La méthode de référence actuelle pour détecter le virus SARS-CoV-2 dans un organisme est la PCR qui recherche une séquence génétique spécifique au virus, après prélèvement nasal. Cette approche permet un flux important d’analyses, mais reste toutefois tributaire des mutations génétiques qui peuvent apparaître dans le virus et est longue à mettre en œuvre.
L’équipe du CEA-Joliot a récemment démontré la possibilité d’une autre stratégie de détection du virus, afin de compléter les moyens de diagnostic.
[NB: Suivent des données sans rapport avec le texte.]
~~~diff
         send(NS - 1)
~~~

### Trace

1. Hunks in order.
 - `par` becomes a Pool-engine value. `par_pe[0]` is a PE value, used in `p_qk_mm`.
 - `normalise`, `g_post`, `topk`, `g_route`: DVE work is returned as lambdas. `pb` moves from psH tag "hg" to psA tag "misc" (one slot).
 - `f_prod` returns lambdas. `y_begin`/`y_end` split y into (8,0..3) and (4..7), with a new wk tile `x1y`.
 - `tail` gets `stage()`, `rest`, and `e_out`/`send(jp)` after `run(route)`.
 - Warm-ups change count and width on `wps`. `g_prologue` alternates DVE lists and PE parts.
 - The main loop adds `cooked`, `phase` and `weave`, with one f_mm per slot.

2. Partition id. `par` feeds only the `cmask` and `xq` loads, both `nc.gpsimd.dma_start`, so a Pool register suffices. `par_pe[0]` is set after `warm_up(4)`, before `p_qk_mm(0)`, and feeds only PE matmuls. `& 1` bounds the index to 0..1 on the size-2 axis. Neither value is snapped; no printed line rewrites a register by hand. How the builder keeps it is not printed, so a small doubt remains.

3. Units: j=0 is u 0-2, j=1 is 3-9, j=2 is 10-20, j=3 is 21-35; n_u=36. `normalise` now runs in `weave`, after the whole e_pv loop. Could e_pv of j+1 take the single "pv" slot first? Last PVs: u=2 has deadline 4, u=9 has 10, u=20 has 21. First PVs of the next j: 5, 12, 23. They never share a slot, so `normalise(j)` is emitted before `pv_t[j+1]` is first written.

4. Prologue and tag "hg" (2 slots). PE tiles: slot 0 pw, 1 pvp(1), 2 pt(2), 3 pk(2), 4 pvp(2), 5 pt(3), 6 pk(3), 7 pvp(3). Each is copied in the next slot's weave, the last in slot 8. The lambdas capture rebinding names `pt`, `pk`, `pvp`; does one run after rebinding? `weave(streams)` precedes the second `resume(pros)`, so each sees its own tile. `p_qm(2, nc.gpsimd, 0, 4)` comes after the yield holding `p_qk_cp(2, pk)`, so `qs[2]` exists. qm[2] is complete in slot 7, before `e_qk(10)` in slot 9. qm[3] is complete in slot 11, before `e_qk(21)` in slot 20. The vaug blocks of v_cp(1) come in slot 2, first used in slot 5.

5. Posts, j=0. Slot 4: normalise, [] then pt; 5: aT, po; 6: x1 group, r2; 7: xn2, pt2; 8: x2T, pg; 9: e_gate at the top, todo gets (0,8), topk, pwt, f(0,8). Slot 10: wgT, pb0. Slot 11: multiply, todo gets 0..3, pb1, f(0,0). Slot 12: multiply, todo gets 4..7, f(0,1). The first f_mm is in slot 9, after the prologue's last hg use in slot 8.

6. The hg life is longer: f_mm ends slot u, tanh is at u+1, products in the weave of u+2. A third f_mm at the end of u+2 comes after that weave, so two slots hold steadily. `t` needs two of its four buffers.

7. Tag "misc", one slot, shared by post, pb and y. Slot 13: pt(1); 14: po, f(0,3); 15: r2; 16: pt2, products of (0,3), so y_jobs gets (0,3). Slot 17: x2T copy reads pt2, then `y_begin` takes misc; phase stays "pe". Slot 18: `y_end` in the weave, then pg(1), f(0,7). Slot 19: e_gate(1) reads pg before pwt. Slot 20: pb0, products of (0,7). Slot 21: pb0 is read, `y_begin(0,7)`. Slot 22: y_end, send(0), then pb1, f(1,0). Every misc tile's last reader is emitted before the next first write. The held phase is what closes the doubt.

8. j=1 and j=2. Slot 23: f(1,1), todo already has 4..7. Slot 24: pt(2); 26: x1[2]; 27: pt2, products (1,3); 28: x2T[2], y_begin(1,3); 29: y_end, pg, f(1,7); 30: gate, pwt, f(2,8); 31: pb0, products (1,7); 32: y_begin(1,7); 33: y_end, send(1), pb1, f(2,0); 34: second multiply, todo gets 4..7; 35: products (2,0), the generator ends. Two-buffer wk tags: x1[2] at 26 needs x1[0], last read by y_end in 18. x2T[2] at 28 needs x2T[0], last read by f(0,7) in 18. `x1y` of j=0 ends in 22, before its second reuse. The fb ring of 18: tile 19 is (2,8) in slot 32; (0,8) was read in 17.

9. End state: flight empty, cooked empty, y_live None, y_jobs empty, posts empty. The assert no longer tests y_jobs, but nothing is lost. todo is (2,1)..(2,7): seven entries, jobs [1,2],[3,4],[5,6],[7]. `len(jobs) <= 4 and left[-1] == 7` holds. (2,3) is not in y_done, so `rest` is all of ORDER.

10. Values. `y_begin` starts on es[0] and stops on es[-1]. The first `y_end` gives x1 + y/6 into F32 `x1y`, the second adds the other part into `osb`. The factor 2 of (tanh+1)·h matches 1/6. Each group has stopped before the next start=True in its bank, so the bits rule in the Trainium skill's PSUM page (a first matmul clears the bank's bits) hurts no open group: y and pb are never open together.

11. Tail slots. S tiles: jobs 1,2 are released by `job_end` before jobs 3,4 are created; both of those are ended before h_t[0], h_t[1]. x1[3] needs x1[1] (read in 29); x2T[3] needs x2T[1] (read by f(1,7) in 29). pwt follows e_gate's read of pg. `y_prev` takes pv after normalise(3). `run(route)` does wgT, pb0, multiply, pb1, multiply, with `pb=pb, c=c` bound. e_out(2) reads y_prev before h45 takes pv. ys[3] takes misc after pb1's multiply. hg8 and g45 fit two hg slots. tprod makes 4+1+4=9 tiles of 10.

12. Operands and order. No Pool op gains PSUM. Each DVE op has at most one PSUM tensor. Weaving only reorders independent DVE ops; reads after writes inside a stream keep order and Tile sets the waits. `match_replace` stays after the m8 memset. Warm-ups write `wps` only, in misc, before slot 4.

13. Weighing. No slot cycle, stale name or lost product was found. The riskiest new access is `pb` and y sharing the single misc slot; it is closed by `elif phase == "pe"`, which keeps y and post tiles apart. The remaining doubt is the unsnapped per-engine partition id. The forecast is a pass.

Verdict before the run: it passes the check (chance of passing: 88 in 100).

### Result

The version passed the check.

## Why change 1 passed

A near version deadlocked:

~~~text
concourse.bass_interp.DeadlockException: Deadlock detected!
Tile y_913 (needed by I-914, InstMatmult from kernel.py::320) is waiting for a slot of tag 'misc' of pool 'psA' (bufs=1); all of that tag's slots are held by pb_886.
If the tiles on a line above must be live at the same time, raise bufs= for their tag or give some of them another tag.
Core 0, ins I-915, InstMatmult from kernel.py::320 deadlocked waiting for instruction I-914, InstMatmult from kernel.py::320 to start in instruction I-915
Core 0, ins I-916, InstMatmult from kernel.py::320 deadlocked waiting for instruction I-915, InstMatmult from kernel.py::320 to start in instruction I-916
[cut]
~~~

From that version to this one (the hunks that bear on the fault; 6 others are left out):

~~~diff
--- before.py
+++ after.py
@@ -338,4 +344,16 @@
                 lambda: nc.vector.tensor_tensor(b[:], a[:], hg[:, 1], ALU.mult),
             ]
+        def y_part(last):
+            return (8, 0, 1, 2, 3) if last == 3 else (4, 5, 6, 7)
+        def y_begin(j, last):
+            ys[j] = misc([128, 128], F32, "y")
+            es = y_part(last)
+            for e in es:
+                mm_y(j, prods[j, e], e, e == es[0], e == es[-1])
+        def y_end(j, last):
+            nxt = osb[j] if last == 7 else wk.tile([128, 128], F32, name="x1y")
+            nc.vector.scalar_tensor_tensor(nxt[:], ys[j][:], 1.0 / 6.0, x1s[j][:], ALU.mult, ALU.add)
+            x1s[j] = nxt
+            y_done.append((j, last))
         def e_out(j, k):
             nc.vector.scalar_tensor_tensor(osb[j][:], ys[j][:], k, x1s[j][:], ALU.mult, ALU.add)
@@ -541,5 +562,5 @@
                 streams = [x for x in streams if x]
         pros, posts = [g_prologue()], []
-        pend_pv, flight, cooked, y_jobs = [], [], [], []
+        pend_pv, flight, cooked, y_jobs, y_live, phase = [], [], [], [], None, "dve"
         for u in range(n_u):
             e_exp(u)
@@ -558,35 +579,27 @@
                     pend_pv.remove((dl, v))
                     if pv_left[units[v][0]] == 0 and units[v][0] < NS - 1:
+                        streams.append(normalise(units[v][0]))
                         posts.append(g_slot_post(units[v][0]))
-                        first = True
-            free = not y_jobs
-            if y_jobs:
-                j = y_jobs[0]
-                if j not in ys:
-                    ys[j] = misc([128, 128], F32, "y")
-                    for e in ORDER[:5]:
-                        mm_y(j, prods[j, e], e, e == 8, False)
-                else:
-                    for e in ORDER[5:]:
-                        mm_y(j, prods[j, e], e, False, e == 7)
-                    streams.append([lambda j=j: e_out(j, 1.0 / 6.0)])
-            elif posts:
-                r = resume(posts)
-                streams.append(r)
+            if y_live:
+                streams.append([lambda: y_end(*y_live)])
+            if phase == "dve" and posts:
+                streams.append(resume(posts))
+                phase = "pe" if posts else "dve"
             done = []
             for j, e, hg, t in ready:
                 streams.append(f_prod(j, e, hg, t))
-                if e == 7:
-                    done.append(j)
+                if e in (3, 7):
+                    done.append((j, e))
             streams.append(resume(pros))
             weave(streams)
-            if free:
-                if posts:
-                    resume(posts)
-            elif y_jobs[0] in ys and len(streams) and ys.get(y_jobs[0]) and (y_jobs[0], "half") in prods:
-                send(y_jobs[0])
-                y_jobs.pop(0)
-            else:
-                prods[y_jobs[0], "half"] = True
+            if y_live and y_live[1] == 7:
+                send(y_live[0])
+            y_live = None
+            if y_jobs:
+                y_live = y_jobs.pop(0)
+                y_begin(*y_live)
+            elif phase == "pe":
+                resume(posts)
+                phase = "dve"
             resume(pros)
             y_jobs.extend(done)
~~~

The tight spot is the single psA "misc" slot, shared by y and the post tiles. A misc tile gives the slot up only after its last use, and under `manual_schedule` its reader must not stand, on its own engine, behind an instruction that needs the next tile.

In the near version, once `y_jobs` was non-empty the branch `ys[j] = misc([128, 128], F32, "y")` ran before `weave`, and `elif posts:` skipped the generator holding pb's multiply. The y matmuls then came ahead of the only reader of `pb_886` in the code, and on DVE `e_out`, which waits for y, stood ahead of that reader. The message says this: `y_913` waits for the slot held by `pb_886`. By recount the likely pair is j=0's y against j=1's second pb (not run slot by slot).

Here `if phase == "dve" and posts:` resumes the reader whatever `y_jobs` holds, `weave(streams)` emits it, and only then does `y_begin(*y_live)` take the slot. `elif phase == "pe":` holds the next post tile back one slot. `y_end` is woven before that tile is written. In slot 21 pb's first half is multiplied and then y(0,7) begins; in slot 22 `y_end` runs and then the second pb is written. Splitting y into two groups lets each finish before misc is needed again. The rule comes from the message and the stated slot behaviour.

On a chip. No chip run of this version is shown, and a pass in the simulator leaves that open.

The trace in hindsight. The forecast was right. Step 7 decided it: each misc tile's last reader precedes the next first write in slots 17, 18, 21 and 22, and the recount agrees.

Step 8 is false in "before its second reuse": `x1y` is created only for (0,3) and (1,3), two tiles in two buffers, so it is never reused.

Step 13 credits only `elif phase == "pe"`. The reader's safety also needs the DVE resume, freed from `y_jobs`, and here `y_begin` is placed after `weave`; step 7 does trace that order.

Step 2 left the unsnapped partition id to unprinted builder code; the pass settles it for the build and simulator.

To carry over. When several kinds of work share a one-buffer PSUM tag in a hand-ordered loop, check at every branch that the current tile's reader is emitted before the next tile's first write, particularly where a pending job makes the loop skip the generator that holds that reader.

Elle a utilisé avec succès la protéomique shotgun[1] pour détecter et identifier une shortlist de 14 peptides signatures de SARS-CoV-2 dans un modèle de cellules en culture exprimant les protéines virales.
Dans la présente étude, les chercheurs ont analysé des échantillons d’écouvillons nasals provenant de patients en phase de rémission du CHU de Nîmes par spectrométrie de masse en tandem et ont réussi à identifier 2 peptides de la nucléoprotéine de SARS-CoV-2 et ce, en seulement 3 minutes d’acquisition et sans aucun réactif spécifique.
Plus rapide, plus précise, et non soumise aux variations génétiques de SARS-CoV-2, la méthode de spectrométrie de masse utilisée ici apporte ainsi une preuve de concept pour compléter la méthode PCR de référence, qui reste à ce stade indispensable. Pour se démocratiser, l’approche proposée doit encore compter sur la miniaturisation des instruments et l’optimisation du procédé.
[1]La protéomique « shotgun » fait référence à la caractérisation de fragments de protéines pour les identifier, et ce dans des mélanges complexes, en utilisant une combinaison de chromatographie liquide à haute performance combinée à la spectrométrie de masse en tandem.